Connected health as a therapeutic
(Editor's note: This post first appeared in The cHealth Blog.)
I heard the other day that by 2017, 50 percent of the pharmacy spend in the U.S. will be on specialty pharmacy. It seems this is driven by two phenomena.
The first is the growing crop of new molecules that are in the class ‘biologics’ - developed via biotechnology and which are complex to manufacture and require special handling and care coordination. They are incredibly expensive but have given us new hope for such conditions such as Hepatitis C and a variety of cancers. These are classified as specialty pharmacy drugs. The second phenomenon is that just about everything else will be generics. Specialty drugs in this one burgeoning expense class seem to be taking over the pharmaceutical industry and bucking the trend in healthcare -- to succeed by being more efficient.
This brings to mind two opportunities for connected health. One is surrounding these expensive therapeutics with connected health applications in order to improve outcomes and reduce costs. The second is that connected health interventions, because of their demonstrated improvements in adherence, can improve the care experience, patient satisfaction and quality of life and themselves prove to be therapeutic.
(I am not going to speak to the first opportunity, but we are working on a real-life example of this at CCH now. We are under non-disclosure with the research sponsor, but I promise you it will be an exciting result when we can publicly discuss it.)
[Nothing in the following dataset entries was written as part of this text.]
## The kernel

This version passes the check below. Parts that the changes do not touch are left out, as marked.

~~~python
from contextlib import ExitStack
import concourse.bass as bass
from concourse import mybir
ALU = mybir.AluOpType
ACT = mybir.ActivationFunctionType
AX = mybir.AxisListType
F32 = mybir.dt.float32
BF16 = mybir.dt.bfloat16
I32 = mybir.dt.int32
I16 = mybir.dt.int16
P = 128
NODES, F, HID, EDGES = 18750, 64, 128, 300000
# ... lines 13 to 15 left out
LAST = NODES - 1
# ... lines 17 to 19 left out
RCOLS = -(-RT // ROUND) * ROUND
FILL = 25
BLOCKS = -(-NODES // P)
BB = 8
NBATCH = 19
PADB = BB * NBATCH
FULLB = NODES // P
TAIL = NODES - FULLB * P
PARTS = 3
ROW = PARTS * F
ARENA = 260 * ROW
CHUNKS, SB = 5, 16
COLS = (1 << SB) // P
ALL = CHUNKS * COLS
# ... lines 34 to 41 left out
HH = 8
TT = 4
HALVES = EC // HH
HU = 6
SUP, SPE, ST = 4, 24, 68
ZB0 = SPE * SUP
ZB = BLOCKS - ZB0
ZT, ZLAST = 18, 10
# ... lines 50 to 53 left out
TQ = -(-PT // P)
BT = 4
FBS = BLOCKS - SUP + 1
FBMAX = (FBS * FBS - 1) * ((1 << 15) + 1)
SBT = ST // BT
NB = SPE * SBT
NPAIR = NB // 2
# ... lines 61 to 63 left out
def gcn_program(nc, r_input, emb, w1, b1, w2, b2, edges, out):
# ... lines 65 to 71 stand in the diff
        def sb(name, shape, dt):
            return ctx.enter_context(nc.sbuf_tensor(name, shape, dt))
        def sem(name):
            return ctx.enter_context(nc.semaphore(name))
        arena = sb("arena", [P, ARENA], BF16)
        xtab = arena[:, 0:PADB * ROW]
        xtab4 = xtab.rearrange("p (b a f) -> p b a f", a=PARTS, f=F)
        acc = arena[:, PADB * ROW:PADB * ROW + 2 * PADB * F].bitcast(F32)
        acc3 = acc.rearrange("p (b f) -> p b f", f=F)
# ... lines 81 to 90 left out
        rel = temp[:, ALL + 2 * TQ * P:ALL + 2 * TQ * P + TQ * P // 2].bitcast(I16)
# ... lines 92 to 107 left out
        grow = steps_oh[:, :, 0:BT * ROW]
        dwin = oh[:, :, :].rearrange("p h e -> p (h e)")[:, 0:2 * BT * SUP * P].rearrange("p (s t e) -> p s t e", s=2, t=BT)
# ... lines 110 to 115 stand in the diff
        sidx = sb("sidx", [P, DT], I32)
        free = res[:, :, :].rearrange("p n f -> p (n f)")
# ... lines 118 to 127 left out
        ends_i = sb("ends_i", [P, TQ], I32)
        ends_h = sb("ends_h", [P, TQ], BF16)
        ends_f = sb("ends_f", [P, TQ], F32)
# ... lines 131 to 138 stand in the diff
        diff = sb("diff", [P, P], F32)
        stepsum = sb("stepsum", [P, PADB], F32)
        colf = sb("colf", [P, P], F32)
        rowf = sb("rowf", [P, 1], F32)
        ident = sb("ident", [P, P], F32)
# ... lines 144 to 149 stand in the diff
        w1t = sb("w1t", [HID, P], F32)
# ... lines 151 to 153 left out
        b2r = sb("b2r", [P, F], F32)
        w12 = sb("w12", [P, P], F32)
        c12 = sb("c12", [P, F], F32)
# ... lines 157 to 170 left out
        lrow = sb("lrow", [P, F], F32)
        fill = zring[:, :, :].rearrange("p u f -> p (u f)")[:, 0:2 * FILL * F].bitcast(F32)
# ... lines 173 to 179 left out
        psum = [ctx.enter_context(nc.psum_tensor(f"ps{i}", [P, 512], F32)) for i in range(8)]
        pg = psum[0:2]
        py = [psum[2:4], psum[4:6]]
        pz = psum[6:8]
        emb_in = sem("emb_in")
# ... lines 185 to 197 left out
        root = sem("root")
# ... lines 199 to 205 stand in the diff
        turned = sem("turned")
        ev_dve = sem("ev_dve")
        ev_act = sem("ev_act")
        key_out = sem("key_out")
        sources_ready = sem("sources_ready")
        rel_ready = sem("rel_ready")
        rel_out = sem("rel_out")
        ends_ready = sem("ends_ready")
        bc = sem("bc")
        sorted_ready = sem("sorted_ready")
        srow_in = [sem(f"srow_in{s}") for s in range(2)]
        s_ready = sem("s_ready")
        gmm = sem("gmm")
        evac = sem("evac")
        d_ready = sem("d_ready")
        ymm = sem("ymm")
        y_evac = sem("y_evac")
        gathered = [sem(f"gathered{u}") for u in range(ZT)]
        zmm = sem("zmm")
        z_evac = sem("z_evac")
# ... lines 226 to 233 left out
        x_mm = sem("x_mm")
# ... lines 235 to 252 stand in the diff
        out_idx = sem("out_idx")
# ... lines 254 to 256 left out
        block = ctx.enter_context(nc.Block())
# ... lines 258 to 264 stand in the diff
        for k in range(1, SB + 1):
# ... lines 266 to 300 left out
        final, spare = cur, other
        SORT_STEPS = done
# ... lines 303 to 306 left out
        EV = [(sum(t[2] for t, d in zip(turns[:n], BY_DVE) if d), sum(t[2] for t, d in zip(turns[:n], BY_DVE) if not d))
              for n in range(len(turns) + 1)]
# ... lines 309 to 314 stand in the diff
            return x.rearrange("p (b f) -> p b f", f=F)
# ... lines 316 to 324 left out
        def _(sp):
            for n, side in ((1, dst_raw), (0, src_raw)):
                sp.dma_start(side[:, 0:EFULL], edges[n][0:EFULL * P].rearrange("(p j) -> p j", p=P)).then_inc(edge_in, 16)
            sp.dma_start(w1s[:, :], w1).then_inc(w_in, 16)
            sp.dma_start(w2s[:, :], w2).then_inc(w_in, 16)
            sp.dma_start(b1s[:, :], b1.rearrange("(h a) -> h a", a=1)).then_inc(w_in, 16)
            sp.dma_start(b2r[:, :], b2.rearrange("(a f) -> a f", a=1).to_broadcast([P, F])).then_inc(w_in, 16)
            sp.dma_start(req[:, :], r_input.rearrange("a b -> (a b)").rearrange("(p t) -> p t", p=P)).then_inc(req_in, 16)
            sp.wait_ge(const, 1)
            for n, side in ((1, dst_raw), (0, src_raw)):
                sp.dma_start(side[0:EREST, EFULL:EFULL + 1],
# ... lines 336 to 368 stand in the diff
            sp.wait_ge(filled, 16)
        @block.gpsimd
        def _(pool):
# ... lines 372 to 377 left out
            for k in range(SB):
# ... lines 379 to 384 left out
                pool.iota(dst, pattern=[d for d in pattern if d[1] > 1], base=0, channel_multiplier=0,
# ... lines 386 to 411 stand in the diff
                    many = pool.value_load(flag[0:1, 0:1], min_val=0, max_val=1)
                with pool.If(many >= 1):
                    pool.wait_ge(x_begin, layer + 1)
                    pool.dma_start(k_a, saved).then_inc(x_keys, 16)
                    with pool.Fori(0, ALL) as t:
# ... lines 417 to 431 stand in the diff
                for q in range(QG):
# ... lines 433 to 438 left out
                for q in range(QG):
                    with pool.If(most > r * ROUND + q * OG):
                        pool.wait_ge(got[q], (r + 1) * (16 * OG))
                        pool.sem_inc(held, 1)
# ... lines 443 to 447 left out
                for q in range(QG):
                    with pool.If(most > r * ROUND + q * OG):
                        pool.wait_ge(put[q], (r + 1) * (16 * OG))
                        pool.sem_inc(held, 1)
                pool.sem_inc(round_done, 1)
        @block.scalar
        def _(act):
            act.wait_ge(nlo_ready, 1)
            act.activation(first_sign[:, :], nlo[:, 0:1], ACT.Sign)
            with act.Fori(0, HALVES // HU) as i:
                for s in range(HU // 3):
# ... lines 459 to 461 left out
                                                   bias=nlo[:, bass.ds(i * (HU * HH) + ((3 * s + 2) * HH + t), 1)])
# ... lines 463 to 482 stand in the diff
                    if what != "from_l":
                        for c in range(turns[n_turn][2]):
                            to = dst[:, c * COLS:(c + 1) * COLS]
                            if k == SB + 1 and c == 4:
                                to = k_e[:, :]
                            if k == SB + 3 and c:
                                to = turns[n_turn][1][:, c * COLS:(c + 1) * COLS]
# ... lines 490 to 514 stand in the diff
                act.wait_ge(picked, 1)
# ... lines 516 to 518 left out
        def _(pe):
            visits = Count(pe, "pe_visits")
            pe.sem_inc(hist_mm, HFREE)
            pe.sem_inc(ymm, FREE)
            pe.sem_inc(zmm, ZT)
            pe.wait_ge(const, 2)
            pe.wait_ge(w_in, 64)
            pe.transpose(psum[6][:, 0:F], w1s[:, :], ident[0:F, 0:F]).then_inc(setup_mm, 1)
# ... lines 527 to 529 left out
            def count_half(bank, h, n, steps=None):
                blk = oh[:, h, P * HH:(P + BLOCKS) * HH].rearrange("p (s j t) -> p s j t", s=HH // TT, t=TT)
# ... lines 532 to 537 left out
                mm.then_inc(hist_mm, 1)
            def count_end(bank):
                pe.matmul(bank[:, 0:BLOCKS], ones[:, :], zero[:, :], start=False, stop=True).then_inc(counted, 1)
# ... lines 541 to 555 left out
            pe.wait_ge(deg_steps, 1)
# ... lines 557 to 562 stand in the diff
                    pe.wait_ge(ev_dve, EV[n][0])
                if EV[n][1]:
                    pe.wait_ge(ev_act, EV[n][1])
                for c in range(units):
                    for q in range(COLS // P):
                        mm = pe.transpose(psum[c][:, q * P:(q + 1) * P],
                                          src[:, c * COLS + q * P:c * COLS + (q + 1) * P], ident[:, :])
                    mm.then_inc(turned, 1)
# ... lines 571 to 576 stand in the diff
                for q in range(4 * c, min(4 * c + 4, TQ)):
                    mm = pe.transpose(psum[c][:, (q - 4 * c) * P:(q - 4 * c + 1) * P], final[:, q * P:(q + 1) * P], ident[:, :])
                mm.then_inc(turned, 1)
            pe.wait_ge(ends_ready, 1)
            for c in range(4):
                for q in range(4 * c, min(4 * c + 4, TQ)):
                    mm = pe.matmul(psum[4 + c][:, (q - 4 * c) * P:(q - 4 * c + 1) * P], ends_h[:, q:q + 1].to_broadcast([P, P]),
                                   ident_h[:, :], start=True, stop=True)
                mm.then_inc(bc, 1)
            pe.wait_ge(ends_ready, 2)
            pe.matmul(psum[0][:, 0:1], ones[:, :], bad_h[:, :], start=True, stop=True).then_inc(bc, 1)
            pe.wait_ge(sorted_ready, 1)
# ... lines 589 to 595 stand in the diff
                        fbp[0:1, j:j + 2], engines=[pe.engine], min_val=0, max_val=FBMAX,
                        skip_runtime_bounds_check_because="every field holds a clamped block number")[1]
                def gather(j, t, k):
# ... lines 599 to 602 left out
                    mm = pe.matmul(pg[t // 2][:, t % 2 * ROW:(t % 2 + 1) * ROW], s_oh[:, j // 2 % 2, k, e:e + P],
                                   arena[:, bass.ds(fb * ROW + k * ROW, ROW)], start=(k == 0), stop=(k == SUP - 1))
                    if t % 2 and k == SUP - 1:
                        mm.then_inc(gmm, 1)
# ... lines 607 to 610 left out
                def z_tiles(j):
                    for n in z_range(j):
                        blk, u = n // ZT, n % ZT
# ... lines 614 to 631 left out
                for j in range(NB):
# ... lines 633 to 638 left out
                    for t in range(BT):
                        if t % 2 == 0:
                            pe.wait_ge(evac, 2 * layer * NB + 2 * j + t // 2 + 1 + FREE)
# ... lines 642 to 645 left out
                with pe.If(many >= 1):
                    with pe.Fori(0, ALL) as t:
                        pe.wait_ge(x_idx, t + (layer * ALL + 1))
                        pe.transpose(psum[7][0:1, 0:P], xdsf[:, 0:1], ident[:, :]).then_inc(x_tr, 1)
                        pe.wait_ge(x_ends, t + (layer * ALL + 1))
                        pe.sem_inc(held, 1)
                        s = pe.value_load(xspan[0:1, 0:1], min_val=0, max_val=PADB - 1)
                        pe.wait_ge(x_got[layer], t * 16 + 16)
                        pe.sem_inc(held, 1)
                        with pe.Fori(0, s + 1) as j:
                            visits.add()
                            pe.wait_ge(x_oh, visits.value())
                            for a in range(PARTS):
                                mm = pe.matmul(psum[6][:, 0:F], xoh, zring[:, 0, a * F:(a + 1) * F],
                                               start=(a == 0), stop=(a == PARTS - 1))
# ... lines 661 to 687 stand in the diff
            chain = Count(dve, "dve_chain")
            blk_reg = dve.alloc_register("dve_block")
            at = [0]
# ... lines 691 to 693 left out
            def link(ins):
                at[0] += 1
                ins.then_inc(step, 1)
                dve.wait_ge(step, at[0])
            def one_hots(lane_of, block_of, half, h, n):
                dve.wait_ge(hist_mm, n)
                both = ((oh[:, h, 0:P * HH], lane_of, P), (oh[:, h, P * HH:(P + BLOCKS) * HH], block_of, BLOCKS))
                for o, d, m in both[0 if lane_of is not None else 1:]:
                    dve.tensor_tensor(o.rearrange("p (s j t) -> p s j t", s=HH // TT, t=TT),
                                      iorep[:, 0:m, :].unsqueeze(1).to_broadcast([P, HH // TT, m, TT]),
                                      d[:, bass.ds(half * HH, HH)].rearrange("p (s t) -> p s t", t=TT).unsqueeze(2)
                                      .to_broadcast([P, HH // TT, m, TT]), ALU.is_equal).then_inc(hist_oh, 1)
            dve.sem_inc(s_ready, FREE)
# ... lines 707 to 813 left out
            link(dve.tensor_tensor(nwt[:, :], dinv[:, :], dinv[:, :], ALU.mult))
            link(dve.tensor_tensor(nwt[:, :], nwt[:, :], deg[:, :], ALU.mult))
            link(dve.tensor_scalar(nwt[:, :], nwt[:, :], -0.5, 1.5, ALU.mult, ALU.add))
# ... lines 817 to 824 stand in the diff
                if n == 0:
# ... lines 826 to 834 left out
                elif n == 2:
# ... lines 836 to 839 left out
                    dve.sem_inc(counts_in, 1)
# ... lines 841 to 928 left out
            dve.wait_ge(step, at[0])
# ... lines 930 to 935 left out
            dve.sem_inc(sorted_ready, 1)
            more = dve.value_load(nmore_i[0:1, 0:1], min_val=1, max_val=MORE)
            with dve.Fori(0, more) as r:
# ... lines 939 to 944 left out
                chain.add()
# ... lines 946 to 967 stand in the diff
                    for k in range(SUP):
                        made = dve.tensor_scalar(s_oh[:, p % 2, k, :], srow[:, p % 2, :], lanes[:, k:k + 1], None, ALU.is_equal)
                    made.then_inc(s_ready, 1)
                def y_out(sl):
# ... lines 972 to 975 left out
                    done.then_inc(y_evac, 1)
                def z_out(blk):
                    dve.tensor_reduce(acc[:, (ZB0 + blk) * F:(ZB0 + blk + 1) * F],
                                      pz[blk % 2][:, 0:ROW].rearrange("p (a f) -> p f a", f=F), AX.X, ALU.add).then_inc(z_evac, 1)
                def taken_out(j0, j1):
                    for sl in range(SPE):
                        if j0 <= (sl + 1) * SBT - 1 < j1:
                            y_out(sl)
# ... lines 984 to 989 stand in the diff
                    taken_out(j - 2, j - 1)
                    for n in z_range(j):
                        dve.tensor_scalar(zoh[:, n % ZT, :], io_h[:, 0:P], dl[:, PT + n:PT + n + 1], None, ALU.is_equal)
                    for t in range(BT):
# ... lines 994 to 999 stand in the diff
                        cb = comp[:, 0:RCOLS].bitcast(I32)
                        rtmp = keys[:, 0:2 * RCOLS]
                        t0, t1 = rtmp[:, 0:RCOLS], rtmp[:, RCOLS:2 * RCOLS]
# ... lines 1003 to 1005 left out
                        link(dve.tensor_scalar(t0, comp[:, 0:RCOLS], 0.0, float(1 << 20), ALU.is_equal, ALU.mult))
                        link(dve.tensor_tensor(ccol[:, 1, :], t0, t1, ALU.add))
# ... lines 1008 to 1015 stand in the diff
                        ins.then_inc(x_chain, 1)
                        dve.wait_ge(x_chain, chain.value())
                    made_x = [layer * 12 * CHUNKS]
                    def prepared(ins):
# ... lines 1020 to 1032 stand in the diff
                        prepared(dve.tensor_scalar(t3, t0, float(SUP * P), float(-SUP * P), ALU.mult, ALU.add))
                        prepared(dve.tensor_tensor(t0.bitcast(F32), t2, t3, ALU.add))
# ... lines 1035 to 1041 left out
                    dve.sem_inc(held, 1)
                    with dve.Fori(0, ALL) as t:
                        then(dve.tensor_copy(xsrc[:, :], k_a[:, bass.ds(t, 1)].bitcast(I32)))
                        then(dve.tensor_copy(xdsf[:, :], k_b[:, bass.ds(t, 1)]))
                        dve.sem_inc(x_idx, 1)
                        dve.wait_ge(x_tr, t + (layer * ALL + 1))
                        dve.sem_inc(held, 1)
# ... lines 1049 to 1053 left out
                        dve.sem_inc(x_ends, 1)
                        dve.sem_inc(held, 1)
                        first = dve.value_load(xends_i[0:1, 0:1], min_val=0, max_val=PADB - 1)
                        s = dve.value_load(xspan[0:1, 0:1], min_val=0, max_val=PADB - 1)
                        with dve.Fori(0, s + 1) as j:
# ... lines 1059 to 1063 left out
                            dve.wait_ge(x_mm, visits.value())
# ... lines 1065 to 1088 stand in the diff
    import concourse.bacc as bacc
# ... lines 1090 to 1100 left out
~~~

The latter opportunity is intriguing and a bit of a sleeper. Traditionally, the introduction of new technologies into healthcare has been assumed by a knee-jerk reaction to add costs. Yet we’ve accumulated evidence to the contrary. I have two stories to demonstrate this.
The first example is a clinical research program we have under way with adolescents who have asthma. We’ve created a private Facebook group for them to be part of - and that's about it, really. No fancy bells and whistles. Just old-fashioned social networking. This is a study in progress, but to date we’ve already seen a positive effect, as measured by an instrument called the Asthma Control Test (ACT). Typically, the success rate of teenagers filling out this survey is 18 percent. Just putting kids in a Facebook group improved their participation to 80 percent. More importantly, the improvement in the score on the ACT measuring how well these teens are controlling their asthma was, on average, 1.47. Compared to the introduction of a new inhaler, which typically gives a response, at a population level, of ~0.5, and it seems that Facebook is three times as therapeutic as a drug. I’m being provocative here, but you get the idea.
The second example is in type II diabetes, using connected health to improve activity. We randomized patients with type II diabetes into two groups. One received an activity tracker and nothing more; a second group received a tracker and were sent automated motivational messages every day.